= Exercise description =
When the line containing "1. The diff, in order." is found in the data below, copy it and each line after it through the line containing "2. Carve. W=25, D=128, GC=625.", exactly and with no others.

= Data =
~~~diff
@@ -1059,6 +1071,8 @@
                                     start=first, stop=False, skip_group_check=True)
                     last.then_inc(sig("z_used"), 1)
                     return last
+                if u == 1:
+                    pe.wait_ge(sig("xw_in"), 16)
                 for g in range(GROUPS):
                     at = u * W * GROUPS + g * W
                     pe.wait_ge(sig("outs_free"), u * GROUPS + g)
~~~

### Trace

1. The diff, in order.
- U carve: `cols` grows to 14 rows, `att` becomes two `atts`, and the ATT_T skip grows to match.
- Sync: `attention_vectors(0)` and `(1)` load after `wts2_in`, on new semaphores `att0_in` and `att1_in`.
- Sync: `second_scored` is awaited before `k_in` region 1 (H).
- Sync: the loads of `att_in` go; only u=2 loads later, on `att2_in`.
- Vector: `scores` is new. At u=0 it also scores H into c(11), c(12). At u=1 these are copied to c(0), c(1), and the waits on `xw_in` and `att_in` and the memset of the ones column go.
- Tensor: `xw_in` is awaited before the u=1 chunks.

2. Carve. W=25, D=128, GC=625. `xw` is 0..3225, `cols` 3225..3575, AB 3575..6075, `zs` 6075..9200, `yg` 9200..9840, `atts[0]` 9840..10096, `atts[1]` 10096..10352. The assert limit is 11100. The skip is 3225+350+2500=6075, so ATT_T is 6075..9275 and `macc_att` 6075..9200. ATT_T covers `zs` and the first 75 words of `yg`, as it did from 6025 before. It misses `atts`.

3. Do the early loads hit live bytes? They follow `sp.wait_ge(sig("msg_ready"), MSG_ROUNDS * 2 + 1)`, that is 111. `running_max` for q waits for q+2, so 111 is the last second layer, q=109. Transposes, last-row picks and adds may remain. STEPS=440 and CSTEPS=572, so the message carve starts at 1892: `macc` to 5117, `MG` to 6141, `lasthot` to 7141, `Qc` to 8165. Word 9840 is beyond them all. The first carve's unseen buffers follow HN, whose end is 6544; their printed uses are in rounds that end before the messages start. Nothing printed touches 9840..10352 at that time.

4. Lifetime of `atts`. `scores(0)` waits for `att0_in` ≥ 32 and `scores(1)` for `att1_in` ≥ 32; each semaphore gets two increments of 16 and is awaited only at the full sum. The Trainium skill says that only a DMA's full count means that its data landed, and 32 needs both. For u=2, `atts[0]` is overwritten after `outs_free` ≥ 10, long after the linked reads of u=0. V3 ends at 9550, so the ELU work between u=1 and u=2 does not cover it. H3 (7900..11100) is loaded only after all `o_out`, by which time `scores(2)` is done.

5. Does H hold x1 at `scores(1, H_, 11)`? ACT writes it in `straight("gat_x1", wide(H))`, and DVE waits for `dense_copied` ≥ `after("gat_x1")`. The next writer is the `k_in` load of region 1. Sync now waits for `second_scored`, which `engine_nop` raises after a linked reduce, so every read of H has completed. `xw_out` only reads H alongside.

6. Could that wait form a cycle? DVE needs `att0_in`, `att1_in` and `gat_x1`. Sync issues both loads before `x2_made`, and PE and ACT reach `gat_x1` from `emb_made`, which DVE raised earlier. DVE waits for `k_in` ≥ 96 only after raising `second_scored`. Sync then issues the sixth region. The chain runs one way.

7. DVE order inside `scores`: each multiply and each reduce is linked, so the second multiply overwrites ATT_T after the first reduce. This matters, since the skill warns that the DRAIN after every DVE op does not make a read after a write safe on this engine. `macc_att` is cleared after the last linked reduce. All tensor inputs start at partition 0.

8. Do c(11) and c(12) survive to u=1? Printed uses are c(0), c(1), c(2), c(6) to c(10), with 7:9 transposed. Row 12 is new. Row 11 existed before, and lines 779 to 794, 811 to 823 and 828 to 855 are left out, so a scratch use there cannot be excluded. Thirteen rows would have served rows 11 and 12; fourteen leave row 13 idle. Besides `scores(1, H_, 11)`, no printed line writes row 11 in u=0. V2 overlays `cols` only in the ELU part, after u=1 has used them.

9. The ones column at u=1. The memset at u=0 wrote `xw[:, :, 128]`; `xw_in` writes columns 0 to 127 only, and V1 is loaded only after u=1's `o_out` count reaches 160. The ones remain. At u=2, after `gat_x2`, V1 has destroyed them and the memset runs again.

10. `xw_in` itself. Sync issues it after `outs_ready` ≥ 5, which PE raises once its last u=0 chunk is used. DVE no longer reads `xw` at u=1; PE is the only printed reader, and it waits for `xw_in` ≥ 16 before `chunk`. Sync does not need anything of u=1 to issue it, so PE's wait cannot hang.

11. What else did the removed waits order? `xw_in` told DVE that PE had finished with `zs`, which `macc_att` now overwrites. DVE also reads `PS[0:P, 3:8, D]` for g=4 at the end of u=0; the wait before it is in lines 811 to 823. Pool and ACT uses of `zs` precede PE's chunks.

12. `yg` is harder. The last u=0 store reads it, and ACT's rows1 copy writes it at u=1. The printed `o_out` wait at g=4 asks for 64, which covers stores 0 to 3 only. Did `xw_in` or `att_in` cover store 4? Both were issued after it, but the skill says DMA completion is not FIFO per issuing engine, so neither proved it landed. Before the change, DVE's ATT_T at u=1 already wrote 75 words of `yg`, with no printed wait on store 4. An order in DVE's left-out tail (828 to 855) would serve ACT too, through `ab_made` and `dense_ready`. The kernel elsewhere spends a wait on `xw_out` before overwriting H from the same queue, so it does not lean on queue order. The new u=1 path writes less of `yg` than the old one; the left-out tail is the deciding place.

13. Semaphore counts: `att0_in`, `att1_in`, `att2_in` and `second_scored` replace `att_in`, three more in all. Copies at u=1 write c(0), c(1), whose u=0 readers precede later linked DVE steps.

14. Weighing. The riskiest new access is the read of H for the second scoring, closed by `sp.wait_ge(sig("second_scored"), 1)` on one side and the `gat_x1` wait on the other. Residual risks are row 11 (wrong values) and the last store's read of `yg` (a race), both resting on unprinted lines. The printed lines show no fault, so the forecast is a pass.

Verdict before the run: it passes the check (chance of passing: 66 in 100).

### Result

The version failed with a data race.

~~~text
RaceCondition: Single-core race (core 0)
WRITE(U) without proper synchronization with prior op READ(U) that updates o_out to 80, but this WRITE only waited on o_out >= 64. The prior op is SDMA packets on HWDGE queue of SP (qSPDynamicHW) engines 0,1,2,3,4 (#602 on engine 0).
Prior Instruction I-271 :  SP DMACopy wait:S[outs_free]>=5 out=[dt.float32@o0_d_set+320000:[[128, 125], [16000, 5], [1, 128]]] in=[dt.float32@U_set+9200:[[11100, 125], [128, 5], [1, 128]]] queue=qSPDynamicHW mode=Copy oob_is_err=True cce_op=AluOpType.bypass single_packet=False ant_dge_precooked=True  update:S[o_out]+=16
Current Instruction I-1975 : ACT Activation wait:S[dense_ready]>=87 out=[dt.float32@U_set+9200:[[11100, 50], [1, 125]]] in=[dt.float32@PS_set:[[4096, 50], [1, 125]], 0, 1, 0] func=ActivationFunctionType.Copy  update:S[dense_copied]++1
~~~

= Result for this exercise =
1. The diff, in order.
- U carve: `cols` grows to 14 rows, `att` becomes two `atts`, and the ATT_T skip grows to match.
- Sync: `attention_vectors(0)` and `(1)` load after `wts2_in`, on new semaphores `att0_in` and `att1_in`.
- Sync: `second_scored` is awaited before `k_in` region 1 (H).
- Sync: the loads of `att_in` go; only u=2 loads later, on `att2_in`.
- Vector: `scores` is new. At u=0 it also scores H into c(11), c(12). At u=1 these are copied to c(0), c(1), and the waits on `xw_in` and `att_in` and the memset of the ones column go.
- Tensor: `xw_in` is awaited before the u=1 chunks.

2. Carve. W=25, D=128, GC=625. `xw` is 0..3225, `cols` 3225..3575, AB 3575..6075, `zs` 6075..9200, `yg` 9200..9840, `atts[0]` 9840..10096, `atts[1]` 10096..10352. The assert limit is 11100. The skip is 3225+350+2500=6075, so ATT_T is 6075..9275 and `macc_att` 6075..9200. ATT_T covers `zs` and the first 75 words of `yg`, as it did from 6025 before. It misses `atts`.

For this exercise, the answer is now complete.